It’s a complex problem—describing how this cultural sense of community works—but luckily I have the next 20 months to think about it. I’ll be revisiting the theme.

4.05.2011

Leadership, Affinities, and The Self

I wrote this when I was feeling discouraged.
_________________________________________________

I’ve been worrying that I will need to change myself radically in order to become a good Peace Corps volunteer…or worse: that I won’t be able to change.

Everyone always talks about how they “just aren’t that type of person,” or that they could never do a given thing because it goes against who they are. They draw clear lines around their “self,” bounded by likes and dislikes and notions of proficiency, what they are good and bad at.

I find myself thinking that when it really comes down to it, there is no such thing as this “essential self”. It’s a fiction we create to be comfortable. I came to the Peace Corps, in part, to test out this notion of the essentiality of self, to see how far I could push myself, and to see how moldable my “self” actually is. I have a feeling that by putting myself in a variety of new situations and in the company of a variety of new people, I will change me. It’s an exhilarating thought.

Right now, as I work on the ongoing project of integrating myself into the community, I find myself going through phases—highs and lows—a kind of emotional aftershock which I hope points towards the fact that I am indeed changing. This aftershock seems to come primarily out of the disparity between my expectations and often times radically different realities.

When I talk about my expectations, I’m talking about my vision of a good volunteer, ultimately my goal for myself. This vision has been informed and influenced by things I’ve read about Peace Corps, current volunteers I’ve met, impressions I get from the Peace Corps staff in Managua, and the stories I hear from people in my site about previous volunteers.

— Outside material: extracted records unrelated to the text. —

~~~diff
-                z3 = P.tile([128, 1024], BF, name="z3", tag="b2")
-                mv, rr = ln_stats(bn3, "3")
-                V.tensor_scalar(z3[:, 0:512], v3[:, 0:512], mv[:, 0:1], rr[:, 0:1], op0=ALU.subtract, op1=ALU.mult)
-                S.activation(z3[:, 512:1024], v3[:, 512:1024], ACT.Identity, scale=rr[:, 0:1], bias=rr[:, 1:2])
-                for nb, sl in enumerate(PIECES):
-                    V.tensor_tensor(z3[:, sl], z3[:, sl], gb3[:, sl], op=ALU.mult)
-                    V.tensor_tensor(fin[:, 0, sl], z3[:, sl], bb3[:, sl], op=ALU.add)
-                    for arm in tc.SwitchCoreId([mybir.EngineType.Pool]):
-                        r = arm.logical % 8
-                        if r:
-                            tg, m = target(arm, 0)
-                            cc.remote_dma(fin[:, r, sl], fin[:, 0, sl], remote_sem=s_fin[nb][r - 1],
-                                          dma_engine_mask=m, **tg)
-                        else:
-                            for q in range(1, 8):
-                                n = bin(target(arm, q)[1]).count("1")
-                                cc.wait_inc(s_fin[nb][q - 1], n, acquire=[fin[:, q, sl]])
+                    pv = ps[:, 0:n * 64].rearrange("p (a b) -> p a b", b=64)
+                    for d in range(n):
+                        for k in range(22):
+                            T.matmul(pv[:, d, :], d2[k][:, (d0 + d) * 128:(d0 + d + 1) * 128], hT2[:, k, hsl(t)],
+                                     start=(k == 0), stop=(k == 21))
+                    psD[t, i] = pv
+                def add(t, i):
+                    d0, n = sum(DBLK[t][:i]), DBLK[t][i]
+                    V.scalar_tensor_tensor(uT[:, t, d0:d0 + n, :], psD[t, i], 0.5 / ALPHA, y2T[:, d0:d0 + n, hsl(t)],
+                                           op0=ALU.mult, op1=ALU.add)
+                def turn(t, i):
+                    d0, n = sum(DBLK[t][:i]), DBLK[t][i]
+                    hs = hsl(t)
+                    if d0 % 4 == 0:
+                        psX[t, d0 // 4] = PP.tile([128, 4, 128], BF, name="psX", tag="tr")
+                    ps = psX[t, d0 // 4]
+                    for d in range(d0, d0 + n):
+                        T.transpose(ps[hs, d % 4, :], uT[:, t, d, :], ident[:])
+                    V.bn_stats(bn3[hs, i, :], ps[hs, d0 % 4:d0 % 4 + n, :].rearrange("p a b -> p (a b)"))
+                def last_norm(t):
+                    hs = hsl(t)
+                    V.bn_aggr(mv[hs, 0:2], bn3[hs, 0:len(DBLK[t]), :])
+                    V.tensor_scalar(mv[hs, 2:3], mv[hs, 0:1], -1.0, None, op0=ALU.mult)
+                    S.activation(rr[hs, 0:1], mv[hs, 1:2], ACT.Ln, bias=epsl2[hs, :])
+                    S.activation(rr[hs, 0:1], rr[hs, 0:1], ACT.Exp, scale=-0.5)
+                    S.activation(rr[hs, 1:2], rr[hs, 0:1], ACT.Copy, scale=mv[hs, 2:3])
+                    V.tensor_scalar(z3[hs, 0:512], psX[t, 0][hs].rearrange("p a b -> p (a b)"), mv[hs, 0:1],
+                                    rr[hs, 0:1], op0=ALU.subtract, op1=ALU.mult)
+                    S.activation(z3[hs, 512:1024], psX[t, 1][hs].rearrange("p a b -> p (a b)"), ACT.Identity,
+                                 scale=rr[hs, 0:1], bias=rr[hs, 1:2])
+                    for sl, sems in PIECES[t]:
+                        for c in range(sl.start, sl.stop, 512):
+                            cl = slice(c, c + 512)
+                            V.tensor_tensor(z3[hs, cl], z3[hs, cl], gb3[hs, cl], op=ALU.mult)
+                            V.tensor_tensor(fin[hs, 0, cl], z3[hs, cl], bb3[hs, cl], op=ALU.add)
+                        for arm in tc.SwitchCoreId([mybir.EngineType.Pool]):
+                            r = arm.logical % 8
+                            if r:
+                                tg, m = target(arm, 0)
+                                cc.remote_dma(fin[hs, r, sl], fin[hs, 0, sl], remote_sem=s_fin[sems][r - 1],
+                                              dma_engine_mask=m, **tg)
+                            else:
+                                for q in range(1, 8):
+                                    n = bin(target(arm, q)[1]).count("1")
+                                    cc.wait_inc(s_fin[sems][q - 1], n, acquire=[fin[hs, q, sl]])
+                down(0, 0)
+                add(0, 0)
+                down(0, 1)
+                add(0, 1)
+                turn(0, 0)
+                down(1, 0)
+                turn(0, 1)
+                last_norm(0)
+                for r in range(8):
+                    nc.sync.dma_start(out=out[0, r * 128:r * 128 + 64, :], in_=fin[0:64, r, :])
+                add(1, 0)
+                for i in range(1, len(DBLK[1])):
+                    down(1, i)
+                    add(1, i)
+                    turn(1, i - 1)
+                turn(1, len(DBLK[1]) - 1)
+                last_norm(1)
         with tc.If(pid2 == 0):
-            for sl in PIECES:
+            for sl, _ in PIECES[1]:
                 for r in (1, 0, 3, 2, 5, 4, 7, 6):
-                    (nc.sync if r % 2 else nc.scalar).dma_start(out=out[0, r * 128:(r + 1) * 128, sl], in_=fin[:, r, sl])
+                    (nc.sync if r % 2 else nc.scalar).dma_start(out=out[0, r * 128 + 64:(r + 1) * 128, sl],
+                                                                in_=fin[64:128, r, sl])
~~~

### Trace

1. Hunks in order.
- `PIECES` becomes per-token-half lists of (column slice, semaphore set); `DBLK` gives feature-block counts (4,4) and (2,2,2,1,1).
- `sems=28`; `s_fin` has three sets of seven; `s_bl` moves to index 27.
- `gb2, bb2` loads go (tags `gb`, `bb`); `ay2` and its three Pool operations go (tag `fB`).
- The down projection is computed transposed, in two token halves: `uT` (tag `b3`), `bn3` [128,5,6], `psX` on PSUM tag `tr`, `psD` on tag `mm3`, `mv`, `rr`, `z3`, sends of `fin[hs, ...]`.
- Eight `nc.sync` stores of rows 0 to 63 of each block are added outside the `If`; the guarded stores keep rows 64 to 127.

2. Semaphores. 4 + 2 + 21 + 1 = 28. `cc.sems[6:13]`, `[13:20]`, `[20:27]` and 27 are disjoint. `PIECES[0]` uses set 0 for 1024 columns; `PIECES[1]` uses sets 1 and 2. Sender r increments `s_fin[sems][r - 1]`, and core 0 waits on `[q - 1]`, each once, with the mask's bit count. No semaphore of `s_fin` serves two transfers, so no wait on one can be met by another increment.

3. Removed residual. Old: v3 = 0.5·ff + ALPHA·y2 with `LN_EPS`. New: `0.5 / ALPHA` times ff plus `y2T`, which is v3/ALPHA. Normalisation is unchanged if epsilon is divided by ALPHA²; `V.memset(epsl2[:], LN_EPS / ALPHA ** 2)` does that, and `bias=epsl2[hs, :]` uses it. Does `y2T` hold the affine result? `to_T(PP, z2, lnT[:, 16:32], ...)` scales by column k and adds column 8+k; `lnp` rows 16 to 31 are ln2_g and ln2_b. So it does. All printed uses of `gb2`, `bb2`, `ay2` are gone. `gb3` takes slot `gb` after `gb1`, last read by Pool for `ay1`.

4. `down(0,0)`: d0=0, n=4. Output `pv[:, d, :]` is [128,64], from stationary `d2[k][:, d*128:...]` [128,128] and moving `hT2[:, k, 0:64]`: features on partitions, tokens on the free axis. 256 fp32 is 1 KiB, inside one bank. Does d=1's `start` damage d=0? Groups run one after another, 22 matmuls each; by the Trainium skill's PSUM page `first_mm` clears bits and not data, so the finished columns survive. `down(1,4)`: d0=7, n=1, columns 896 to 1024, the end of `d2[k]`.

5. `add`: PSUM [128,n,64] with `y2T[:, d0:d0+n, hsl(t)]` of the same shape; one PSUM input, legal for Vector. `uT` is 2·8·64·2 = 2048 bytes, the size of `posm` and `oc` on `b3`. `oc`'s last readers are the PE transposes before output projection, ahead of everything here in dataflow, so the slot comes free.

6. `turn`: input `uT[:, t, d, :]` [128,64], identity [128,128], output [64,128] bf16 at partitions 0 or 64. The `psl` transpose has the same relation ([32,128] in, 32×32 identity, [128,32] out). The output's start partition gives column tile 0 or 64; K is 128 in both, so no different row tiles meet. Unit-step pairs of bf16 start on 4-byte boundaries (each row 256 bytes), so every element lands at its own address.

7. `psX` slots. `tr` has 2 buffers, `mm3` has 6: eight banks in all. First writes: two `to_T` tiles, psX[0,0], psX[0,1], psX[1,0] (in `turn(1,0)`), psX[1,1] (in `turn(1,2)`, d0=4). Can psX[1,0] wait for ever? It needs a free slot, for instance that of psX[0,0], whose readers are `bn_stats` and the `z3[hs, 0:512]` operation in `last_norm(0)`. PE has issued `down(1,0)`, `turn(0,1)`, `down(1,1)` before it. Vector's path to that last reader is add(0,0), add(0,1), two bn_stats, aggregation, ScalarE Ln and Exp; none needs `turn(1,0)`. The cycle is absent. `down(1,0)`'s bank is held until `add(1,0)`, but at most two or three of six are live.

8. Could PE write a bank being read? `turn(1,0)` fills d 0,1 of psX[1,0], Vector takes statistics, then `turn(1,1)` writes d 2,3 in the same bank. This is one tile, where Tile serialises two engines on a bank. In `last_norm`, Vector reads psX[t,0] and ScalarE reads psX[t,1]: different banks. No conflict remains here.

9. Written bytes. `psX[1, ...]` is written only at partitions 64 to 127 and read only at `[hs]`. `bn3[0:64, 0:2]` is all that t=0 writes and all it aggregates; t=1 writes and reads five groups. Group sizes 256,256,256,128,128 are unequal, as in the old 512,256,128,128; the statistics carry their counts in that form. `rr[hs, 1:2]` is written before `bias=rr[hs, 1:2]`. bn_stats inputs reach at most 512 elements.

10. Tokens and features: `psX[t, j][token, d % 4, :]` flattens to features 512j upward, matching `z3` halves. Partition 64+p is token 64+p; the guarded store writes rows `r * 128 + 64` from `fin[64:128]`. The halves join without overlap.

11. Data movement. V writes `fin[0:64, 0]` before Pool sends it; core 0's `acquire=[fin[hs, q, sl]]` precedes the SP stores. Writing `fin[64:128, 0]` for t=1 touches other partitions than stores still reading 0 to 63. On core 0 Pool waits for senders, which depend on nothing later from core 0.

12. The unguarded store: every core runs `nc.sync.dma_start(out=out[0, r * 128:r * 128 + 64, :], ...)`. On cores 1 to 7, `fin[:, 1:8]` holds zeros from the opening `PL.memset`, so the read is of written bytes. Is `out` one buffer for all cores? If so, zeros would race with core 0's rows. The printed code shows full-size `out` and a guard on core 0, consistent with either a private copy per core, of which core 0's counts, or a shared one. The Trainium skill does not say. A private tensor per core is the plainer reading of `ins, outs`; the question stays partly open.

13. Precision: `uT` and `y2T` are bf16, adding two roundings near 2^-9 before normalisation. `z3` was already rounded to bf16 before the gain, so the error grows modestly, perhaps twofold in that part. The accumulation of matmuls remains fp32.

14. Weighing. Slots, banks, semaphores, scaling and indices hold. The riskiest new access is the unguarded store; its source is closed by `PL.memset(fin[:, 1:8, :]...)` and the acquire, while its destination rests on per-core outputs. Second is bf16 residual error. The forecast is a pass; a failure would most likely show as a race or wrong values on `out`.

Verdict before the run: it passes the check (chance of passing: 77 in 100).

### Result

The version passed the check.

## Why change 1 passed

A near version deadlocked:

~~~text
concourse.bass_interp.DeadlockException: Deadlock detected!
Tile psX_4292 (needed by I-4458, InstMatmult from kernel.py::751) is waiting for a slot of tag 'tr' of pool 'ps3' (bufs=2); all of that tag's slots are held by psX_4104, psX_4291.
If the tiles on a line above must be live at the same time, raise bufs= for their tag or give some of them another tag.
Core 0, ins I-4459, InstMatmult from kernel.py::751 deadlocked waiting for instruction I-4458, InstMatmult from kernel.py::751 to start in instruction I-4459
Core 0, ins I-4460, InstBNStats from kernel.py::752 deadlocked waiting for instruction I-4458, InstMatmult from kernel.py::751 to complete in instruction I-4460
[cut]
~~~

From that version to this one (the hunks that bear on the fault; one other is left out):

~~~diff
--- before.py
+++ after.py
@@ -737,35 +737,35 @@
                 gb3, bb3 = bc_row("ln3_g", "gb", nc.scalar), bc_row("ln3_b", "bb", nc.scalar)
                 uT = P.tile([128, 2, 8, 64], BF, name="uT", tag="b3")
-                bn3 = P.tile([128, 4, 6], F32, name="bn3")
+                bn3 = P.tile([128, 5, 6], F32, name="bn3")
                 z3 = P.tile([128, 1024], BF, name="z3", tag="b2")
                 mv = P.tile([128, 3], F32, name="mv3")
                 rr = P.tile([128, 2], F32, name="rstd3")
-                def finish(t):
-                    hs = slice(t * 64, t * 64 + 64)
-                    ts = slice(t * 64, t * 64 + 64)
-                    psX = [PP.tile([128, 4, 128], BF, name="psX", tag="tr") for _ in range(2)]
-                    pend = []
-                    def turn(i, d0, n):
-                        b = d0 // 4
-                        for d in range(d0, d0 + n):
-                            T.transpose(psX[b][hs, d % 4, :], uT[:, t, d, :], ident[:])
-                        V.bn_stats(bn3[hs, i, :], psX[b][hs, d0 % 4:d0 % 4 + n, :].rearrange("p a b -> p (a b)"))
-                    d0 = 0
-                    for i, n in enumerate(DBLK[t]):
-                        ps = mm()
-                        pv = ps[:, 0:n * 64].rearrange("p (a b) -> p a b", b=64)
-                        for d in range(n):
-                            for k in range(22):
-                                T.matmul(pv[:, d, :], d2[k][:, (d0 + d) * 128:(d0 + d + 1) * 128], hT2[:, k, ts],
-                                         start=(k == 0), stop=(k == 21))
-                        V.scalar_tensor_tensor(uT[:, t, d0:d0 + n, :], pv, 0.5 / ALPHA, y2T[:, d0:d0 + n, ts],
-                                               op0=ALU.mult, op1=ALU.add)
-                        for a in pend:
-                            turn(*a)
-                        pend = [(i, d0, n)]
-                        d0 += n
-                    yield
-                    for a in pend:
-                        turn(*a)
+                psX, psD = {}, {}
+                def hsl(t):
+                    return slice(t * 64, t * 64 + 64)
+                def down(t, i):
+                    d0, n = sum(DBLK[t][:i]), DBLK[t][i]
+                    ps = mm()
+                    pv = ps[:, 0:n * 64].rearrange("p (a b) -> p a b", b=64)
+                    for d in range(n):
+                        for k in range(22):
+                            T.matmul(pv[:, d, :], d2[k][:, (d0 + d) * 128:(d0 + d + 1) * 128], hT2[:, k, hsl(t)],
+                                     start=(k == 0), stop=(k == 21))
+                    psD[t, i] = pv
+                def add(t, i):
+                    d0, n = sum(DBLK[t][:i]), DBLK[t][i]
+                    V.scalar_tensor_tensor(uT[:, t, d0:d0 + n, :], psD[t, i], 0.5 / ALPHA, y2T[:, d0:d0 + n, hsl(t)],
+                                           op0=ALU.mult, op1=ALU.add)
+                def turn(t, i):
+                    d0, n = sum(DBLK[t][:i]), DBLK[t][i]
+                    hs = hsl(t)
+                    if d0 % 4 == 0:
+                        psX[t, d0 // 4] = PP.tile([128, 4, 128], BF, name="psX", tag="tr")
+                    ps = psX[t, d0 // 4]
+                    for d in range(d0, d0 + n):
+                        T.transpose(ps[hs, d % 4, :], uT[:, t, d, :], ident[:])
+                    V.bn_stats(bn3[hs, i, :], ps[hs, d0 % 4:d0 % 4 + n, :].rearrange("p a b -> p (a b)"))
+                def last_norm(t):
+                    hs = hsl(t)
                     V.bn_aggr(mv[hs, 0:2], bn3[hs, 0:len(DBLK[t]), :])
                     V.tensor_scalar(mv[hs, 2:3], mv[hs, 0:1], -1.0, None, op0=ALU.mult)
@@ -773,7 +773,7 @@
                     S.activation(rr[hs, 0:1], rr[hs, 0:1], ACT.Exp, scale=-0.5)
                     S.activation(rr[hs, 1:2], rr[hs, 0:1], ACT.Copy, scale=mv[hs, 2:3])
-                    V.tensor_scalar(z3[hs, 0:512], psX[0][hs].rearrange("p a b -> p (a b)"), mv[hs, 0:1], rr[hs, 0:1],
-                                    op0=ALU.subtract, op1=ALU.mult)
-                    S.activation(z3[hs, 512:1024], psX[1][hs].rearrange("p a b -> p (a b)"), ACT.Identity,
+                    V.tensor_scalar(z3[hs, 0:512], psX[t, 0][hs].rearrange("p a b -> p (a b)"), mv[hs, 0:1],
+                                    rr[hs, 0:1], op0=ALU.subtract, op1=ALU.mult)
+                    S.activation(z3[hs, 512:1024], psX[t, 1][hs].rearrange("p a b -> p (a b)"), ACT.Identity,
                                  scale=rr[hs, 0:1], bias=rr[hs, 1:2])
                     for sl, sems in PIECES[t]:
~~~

I’ve heard countless times that a good volunteer is a leader and a self-starter. This in and of itself doesn’t worry me, as I suppose I am a leader in a number of ways…what seems to push me into fits of guilt, self-pity, and worry is the thought that my interpretation of leadership may be different from the people who will be evaluating me on it, and that I will fail to make a difference by failing to adapt and accord with the interpretation of leadership that matters.

I came into Peace Corps thinking that I am best as a leader when it’s through tacit example. I try to live in the simplest and most honest way that I can. When left to my own devices, I am a fairly private person by nature and I try to radiate my love of learning in the hopes that it will inspire others to search in themselves for that same kind of drive.

I don’t have a background in the brand of leadership that requires you to captivate and dictate to large groups of people. I am uncomfortable with the power that comes with this kind of leadership. It seems so direct and assuming, so arrogant. There is no room for deep thinking, for second-guessing.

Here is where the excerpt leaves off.